See3D received a grant of $250 (the Jane Goodall Roots & Shoots grant), and a 3D printing package through the GE Additive Education Program. The latter includes two Polar Cloud-enabled polymer printers, one Polar 3D printer and one XYZprinting printer. It also includes Polar 3D's STEAMtrax curriculum with a two year license, six rolls of filament for each printer and one of the STEAMtrax module kits, "Tinkering with Turbines."
Producing the Models
At this point, Caroline and her collaborators are not creating new images, but searching for existing images that will work well for blind people. Her primary source is the Thingiverse website where she invites schools and individuals to browse and request images of interest found there. The filament used to create the images comes in rolls that resemble dinner plates, and is available in a variety of colors and textures. The filament is threaded, something like spaghetti, into the machine which, as Caroline describes it, functions more like a hot glue gun than a printer.
At present, See3D students are not particular about the colors used for a given model. Rather, to be economical, they are inclined to simply use a color until the roll of filament is used up.

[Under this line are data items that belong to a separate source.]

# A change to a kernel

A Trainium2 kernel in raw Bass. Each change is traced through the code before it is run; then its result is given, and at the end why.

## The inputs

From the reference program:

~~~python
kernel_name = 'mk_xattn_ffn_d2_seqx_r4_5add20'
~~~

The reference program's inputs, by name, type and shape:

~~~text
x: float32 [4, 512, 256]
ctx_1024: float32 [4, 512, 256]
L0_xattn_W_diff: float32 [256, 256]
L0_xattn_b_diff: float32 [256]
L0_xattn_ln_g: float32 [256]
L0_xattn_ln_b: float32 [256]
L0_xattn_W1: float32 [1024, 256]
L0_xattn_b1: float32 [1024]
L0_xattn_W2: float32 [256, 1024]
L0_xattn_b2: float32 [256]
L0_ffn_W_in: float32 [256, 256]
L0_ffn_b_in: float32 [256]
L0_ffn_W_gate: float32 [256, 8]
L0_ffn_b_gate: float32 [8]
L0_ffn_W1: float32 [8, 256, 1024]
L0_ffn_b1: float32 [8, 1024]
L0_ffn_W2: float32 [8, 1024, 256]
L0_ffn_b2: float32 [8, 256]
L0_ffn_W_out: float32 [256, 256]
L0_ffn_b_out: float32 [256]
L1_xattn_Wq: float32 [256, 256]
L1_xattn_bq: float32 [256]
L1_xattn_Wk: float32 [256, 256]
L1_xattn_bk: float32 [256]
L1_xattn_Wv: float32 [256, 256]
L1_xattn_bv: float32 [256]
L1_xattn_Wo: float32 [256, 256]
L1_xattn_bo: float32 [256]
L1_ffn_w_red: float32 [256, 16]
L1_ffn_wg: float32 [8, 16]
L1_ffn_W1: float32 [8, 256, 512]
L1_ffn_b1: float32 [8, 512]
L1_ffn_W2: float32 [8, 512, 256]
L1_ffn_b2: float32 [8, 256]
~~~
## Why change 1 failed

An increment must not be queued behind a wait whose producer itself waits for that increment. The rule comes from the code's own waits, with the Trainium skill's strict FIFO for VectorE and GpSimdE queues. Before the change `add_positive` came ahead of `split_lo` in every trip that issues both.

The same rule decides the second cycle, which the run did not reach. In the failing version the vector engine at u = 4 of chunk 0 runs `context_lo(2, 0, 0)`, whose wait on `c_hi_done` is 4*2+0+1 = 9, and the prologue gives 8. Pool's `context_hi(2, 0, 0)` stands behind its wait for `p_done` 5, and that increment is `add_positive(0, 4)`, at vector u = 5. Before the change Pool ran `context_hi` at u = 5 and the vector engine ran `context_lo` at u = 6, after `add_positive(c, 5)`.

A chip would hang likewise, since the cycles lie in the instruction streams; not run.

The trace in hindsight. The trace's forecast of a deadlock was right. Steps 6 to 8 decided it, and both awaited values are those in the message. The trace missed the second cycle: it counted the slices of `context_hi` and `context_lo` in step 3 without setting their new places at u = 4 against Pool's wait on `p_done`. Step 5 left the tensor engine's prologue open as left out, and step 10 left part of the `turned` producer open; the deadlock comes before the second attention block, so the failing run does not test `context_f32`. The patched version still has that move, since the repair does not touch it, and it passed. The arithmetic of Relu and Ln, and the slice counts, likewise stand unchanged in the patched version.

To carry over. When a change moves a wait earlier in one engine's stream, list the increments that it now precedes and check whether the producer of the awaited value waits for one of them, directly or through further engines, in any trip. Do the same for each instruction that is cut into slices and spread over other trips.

The goal of See3D is to build a collaborative network of high school students who can produce the 3D models for teachers of the visually impaired and blind individuals themselves who request them.
The Bottom Line
Caroline had been given my name by other blind people in Cincinnati and contacted me to ask if I'd like to receive any of the 3D models. After our first conversation, she sent me a Cinderella castle and a butterfly.
The professional nature of the packaging surpassed that of some for-profit companies shipping products to blind and low vision individuals.
On the outside of the package were braille labels, so that I immediately knew it was the package sent by Caroline of See3D. Inside, the models were protectively wrapped. There was a braille letter (Caroline's grade 2 braille was not perfect, but absolutely clear) along with business cards that bore both print and braille contact information.
The models themselves are delightful. There is something mesmerizing about the butterfly in particular. Each time I pick it up, I find running my fingers over its wings and antennae somewhat irresistible.
If you are blind or have significant low vision, reflect for me on a few questions: Can you confidently describe a Disney castle? A butterfly? Shrek? Or a minion? How about the inner layers of the earth? Or a particular constellation of stars? Do you have a mental image of the face of Abraham Lincoln or Barack Obama?
The sense of touch (or, more precisely in this context, touch translating for sight) can deliver powerful visual images to the brain, but there are countless images all around us that are well beyond the typical three-foot reach of a human being's arm.
If you would like to request a 3D model for yourself or your students, send your request via email.
Caroline is about to begin her senior year and she is involved in academics, theater, music, golf, not to mention all of the rigorous planning involved in choosing and getting ready for college, but she is passionate about this project and is recruiting more collaborators to help.